GRANDES LÍNEAS DEL PLAN HIDROLÓGICO
Este nuevo enfoque debe presidir, según Danés, “las grandes líneas del plan hidrológico a la hora de conseguir alcanzar los objetivos ambientales, persiguen evitar el deterioro adicional y llegar el buen estado de las masas de agua, a través de medidas que garanticen el recurso en calidad y cantidad, y que deben mitigar los efectos de las inundaciones”.
De acuerdo con el último informe de seguimiento del vigente Plan Hidrológico (2016-2021) que se hizo en 2017, el 59 % de las 645 masas de agua tipo río se encuentra en buen estado; de las 47 masas de agua muy modificadas tipo embalse, el 64% están en buen potencial ecológico; y de las 64 masas de agua subterránea existentes el 75% está en buen estado.
La nueva presidenta de la CHD ha señalado que, en la cuenca del Duero, “las masas de agua superficial tienen importantes afecciones de carácter hidromorfológico y fisicoquímico. Son presiones que interceptan los ríos con encauzamientos, barreras transversales, o relacionadas con el uso del agua, de su extracción excesiva, o bien por una depuración de aguas residuales insuficiente”.

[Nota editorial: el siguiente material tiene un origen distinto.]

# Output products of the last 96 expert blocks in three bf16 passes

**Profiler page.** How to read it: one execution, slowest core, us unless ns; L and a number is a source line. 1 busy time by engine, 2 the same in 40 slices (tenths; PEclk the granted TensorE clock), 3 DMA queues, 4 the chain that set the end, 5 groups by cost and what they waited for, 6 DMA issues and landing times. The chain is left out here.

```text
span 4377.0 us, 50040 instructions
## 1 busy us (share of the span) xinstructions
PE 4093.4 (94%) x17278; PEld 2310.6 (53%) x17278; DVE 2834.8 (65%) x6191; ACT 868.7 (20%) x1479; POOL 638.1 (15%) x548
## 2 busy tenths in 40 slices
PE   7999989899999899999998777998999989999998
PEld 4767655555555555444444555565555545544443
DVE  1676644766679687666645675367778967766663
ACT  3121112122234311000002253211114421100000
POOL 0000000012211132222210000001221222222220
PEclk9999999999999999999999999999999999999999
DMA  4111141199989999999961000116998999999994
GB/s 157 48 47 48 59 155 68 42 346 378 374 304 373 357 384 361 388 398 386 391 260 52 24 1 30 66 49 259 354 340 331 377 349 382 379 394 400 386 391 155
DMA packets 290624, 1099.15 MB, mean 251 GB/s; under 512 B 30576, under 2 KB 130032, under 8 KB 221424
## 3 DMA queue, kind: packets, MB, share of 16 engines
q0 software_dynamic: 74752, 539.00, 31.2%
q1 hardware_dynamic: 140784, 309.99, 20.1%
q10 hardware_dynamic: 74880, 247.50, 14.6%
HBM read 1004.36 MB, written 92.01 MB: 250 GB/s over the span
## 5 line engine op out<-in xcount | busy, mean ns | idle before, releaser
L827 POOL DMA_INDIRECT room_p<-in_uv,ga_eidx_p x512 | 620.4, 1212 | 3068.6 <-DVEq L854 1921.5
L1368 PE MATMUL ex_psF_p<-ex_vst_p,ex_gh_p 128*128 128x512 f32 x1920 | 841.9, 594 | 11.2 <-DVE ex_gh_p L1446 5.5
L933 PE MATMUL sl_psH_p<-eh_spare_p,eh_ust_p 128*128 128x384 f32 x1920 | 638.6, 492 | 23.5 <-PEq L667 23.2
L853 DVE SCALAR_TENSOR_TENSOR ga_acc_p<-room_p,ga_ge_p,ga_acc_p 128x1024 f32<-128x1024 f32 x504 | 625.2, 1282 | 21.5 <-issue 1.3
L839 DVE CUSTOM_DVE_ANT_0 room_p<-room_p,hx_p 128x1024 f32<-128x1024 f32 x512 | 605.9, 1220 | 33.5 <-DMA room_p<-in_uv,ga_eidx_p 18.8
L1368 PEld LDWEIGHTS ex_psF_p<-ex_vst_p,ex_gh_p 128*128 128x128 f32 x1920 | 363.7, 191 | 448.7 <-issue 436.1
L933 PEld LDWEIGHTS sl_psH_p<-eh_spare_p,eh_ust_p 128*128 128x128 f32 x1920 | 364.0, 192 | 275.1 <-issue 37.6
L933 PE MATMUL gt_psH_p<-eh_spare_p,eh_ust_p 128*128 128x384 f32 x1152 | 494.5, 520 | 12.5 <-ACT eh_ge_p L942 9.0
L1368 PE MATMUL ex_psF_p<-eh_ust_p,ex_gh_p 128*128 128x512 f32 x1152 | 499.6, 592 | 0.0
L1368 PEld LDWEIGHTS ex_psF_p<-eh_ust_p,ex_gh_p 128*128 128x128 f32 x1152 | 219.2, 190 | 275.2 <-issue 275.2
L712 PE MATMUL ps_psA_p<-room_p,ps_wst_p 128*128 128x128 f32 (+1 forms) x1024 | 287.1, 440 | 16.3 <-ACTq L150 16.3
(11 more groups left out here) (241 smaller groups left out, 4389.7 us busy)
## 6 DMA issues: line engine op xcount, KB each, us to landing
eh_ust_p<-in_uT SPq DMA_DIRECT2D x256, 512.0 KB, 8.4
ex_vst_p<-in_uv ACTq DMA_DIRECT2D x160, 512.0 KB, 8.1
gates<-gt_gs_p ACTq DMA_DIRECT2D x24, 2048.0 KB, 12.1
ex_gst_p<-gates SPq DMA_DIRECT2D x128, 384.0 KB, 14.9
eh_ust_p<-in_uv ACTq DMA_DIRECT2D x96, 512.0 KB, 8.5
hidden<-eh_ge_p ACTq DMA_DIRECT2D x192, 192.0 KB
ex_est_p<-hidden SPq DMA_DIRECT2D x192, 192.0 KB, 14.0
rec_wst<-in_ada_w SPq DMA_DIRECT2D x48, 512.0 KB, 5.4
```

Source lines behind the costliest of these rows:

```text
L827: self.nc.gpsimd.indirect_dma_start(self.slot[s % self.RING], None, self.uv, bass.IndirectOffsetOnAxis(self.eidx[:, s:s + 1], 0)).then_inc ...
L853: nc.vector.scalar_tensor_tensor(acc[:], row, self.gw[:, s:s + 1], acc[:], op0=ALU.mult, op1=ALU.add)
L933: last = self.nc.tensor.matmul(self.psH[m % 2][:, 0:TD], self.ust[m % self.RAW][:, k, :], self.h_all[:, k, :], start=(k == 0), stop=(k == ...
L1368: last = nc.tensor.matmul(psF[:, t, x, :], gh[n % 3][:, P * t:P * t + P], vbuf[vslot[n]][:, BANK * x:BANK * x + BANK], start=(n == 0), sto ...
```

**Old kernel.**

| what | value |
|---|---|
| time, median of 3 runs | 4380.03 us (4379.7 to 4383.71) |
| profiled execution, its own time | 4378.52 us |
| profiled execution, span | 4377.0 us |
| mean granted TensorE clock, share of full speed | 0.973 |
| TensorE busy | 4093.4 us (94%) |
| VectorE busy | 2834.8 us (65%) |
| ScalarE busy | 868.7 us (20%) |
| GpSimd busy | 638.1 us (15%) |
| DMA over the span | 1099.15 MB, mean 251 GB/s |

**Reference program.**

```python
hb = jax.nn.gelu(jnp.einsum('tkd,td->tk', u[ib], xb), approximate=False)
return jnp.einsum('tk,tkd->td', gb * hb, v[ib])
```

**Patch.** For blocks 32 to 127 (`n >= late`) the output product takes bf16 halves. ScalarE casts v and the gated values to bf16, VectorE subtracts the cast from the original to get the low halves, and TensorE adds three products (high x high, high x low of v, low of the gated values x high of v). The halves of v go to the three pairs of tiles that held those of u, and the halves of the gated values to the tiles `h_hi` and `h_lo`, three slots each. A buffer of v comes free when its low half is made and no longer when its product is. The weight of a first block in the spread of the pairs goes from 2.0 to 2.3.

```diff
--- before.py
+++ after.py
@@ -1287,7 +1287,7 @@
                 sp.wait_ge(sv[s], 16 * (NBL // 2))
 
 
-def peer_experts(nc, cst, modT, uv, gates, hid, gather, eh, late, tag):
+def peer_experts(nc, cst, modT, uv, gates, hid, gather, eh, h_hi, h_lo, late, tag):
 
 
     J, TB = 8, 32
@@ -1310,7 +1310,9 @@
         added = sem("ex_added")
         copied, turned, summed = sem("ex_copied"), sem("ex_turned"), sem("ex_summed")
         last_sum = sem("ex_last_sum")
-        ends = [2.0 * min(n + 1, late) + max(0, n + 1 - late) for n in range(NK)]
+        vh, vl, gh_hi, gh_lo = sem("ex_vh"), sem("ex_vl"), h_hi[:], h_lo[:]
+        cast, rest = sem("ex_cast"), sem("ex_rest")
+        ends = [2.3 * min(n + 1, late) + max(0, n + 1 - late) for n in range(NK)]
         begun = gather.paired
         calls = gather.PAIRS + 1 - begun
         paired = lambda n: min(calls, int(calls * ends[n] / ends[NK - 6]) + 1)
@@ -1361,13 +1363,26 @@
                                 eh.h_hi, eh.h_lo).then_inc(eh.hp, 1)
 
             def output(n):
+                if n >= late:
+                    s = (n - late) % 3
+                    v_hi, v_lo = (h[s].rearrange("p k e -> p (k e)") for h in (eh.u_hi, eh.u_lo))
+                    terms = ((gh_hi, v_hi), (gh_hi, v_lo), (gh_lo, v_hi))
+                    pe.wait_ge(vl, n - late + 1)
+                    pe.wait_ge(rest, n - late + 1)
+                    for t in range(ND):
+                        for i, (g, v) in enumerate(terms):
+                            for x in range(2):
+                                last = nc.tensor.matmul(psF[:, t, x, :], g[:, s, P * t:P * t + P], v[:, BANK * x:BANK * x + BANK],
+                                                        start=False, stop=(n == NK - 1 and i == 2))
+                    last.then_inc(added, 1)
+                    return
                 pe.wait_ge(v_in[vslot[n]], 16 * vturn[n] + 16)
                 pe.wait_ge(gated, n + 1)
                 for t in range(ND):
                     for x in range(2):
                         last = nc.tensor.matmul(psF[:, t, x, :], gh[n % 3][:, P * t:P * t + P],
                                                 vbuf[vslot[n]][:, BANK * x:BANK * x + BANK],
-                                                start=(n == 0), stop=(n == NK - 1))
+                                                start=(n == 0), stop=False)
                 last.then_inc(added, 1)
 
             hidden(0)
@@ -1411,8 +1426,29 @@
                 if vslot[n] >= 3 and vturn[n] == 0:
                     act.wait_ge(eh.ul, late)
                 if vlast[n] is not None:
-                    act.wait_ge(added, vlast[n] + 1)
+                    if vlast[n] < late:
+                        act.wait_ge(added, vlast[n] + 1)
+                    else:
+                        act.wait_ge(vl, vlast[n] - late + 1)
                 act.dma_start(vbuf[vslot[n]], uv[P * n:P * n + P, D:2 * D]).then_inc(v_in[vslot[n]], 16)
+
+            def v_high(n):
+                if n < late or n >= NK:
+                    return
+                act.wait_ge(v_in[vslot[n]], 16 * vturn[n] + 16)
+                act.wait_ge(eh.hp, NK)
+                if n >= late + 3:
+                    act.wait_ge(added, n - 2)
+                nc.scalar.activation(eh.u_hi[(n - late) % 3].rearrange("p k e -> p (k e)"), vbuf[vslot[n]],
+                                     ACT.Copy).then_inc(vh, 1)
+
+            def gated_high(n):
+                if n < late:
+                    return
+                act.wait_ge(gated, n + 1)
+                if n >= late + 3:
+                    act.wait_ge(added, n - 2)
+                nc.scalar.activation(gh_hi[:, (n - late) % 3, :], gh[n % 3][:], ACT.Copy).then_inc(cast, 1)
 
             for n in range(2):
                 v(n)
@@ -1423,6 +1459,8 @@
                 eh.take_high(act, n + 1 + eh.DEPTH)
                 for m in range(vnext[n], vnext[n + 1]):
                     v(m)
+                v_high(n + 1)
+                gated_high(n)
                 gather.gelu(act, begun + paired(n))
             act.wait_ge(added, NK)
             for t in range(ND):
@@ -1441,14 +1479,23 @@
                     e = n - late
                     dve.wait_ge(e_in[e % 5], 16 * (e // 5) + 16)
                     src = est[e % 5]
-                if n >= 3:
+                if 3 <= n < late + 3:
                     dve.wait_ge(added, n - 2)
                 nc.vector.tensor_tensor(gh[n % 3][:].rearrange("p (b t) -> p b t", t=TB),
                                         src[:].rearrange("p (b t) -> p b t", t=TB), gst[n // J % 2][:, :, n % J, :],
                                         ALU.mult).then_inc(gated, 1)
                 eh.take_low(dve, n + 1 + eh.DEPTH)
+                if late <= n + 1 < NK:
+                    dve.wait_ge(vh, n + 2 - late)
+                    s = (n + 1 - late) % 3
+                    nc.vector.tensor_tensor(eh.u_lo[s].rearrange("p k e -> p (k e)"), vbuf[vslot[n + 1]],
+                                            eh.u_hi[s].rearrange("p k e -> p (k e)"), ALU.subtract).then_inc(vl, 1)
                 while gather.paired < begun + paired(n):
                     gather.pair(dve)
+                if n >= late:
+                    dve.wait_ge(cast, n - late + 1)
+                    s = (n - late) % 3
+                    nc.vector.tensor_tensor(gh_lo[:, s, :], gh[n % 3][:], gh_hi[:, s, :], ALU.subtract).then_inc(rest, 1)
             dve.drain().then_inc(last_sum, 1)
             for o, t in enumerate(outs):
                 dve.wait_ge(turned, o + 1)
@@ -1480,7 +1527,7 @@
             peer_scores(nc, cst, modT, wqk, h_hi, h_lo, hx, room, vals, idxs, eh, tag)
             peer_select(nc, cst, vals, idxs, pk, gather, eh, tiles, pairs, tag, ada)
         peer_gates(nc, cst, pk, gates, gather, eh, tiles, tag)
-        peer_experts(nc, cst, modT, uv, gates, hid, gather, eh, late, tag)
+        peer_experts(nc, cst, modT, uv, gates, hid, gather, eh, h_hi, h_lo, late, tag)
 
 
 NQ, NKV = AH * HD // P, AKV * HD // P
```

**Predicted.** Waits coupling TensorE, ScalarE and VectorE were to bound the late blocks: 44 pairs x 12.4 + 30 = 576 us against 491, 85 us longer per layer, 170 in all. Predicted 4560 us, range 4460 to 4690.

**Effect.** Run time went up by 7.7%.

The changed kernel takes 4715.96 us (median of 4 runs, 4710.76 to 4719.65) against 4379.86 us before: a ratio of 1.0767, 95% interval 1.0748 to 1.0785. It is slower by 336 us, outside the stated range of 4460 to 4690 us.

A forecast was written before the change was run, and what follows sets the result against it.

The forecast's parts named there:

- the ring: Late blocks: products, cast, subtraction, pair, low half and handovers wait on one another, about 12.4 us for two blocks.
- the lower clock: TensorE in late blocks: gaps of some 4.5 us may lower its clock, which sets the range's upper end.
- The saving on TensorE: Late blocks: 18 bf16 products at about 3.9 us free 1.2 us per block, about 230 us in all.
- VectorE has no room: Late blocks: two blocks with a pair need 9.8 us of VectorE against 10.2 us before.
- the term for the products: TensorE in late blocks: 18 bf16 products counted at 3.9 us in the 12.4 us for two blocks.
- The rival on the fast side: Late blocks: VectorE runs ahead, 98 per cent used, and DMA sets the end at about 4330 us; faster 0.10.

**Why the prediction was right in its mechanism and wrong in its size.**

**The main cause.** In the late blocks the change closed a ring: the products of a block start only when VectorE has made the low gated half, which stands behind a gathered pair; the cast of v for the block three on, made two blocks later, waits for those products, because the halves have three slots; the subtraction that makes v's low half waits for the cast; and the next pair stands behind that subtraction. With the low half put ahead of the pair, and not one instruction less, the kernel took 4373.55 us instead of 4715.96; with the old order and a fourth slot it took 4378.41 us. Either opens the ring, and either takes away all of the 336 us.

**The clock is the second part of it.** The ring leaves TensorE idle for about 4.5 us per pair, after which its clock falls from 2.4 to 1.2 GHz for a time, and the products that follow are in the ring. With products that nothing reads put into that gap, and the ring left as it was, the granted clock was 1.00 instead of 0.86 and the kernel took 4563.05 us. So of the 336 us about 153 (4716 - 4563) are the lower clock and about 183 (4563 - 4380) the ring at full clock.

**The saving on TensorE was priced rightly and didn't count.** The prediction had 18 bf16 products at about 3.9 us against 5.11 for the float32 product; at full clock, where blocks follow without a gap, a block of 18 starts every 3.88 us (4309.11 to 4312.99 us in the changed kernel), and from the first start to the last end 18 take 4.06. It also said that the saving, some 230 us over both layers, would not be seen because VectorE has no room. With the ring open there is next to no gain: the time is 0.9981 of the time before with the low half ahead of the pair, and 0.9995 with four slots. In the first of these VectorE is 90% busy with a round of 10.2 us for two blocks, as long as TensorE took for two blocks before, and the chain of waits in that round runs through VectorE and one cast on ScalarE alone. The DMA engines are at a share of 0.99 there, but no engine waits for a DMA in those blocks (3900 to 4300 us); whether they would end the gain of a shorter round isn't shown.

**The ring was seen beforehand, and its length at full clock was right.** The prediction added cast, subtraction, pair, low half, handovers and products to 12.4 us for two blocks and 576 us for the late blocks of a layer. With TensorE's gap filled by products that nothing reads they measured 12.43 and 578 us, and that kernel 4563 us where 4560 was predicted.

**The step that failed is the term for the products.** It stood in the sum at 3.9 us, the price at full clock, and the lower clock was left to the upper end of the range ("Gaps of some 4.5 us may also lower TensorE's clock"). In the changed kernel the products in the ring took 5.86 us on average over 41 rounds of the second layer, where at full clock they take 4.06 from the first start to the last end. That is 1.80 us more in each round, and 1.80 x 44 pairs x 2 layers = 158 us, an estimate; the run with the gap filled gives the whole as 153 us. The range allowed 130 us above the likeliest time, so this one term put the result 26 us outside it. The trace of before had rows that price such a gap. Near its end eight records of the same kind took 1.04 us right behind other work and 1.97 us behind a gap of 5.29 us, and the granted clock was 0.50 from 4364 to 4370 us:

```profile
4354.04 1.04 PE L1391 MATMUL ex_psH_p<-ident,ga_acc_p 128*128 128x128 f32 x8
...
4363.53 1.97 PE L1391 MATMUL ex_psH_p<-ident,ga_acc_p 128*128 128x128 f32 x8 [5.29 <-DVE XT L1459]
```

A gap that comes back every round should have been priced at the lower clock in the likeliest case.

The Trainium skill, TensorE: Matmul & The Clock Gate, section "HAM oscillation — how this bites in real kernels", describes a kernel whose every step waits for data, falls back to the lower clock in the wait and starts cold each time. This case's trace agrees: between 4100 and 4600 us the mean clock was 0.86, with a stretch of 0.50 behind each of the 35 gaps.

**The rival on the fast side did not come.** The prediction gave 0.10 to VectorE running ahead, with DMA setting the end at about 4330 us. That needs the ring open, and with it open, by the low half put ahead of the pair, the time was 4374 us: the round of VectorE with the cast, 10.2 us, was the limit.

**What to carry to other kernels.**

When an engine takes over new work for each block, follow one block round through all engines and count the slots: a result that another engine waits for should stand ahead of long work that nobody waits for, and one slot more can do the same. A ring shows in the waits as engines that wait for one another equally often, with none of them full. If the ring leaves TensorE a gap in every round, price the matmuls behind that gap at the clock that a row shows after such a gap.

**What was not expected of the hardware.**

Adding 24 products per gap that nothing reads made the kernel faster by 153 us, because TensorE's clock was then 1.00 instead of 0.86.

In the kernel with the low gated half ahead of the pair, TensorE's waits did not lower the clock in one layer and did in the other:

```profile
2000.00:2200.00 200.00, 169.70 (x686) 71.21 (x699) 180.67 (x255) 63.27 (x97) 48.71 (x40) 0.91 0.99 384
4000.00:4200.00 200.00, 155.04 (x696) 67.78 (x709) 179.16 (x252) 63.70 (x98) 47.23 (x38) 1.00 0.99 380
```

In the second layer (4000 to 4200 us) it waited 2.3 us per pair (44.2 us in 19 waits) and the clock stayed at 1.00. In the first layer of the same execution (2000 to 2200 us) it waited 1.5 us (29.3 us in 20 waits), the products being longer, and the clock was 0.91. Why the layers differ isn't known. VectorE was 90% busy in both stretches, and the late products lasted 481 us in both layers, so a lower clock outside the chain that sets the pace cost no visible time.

Respecto a su estado químico, es decir el grado de contaminación por sustancias tóxicas, metales pesados o sustancias prioritarias, menos del 3% de las masas de agua superficial tienen problemas con este tipo de contaminación. Por lo que respecta a las masas de aguas subterráneas el 9% se encuentran sobreexplotadas, es decir que las extracciones son superiores a los recursos renovables y que por tanto su gestión no es sostenible, y el 19%, están en mal estado químico debido a las concentraciones excesivas de nitrato y amonio procedentes de actividades agropecuarias.
Cristina Danés ha mencionado igualmente que “en el informe sobre el Plan Hidrológico se recoge que se ha ejecutado cerca del 30% de la inversión prevista para realizar el programa de medidas establecido. Queda por tanto camino que recorrer”. Es relevante, según Danés,”el retraso en las medidas de saneamiento y depuración”.

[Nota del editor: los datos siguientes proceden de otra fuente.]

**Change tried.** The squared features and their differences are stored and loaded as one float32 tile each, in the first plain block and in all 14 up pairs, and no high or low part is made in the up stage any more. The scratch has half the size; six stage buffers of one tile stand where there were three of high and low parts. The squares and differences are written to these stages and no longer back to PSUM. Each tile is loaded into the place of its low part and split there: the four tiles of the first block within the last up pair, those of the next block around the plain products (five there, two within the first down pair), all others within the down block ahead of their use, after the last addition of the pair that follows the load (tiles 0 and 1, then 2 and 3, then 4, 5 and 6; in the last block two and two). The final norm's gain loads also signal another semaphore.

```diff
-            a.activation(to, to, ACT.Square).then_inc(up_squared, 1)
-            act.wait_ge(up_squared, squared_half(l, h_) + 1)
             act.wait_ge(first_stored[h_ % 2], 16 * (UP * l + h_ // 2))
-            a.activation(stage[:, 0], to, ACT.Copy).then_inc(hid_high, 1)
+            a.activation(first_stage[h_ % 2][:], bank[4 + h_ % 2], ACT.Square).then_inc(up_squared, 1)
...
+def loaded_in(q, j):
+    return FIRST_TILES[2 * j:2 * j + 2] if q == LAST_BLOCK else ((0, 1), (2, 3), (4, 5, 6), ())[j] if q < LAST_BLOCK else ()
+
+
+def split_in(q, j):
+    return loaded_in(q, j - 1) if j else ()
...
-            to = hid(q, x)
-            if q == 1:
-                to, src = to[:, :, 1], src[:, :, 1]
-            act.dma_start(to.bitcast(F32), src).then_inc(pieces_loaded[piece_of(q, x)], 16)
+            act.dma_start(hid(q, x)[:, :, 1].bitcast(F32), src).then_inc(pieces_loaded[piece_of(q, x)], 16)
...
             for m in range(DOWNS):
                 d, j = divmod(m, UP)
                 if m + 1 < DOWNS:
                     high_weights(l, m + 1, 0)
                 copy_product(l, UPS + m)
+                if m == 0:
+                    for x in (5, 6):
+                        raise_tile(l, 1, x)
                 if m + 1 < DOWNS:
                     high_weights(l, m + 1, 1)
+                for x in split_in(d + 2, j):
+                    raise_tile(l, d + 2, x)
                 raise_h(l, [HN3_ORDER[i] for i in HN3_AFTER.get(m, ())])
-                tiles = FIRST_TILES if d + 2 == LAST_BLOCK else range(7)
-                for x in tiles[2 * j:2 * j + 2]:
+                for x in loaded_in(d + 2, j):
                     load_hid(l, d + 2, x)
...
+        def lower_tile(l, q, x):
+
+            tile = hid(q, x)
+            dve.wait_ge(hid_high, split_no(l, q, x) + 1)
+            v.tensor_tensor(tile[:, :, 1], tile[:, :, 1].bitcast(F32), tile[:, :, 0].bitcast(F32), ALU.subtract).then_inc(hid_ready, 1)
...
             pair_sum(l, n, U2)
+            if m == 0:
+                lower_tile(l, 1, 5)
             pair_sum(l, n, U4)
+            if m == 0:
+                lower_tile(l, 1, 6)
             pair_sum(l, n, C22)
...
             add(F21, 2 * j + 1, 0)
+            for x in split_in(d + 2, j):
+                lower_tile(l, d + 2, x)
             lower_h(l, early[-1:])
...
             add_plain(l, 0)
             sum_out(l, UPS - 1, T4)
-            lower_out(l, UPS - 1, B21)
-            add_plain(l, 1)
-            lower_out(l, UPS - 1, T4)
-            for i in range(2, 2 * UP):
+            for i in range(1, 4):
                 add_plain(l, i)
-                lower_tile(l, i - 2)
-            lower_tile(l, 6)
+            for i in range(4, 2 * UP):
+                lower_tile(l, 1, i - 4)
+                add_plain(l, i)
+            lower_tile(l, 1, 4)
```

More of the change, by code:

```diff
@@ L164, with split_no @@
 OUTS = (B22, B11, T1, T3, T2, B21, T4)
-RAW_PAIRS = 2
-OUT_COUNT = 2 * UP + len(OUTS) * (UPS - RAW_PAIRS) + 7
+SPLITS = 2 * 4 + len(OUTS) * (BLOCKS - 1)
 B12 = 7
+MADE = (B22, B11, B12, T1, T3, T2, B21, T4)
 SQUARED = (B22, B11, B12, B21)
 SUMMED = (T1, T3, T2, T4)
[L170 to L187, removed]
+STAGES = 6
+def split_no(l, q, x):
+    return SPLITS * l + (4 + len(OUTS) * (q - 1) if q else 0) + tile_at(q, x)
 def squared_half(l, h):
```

También se ha comprometido a “impulsar, en coordinación con el resto de administraciones implicadas, actuaciones en nuevas regulaciones, que junto con el apoyo a la modernización de regadíos, permitirán mejorar la garantía de suministro y conseguir un uso ambientalmente sostenible del agua, para lo cual el control de los caudales es imprescindible como lo es la implantación de buenas prácticas agrarias para acometer el problema de la contaminación difusa”.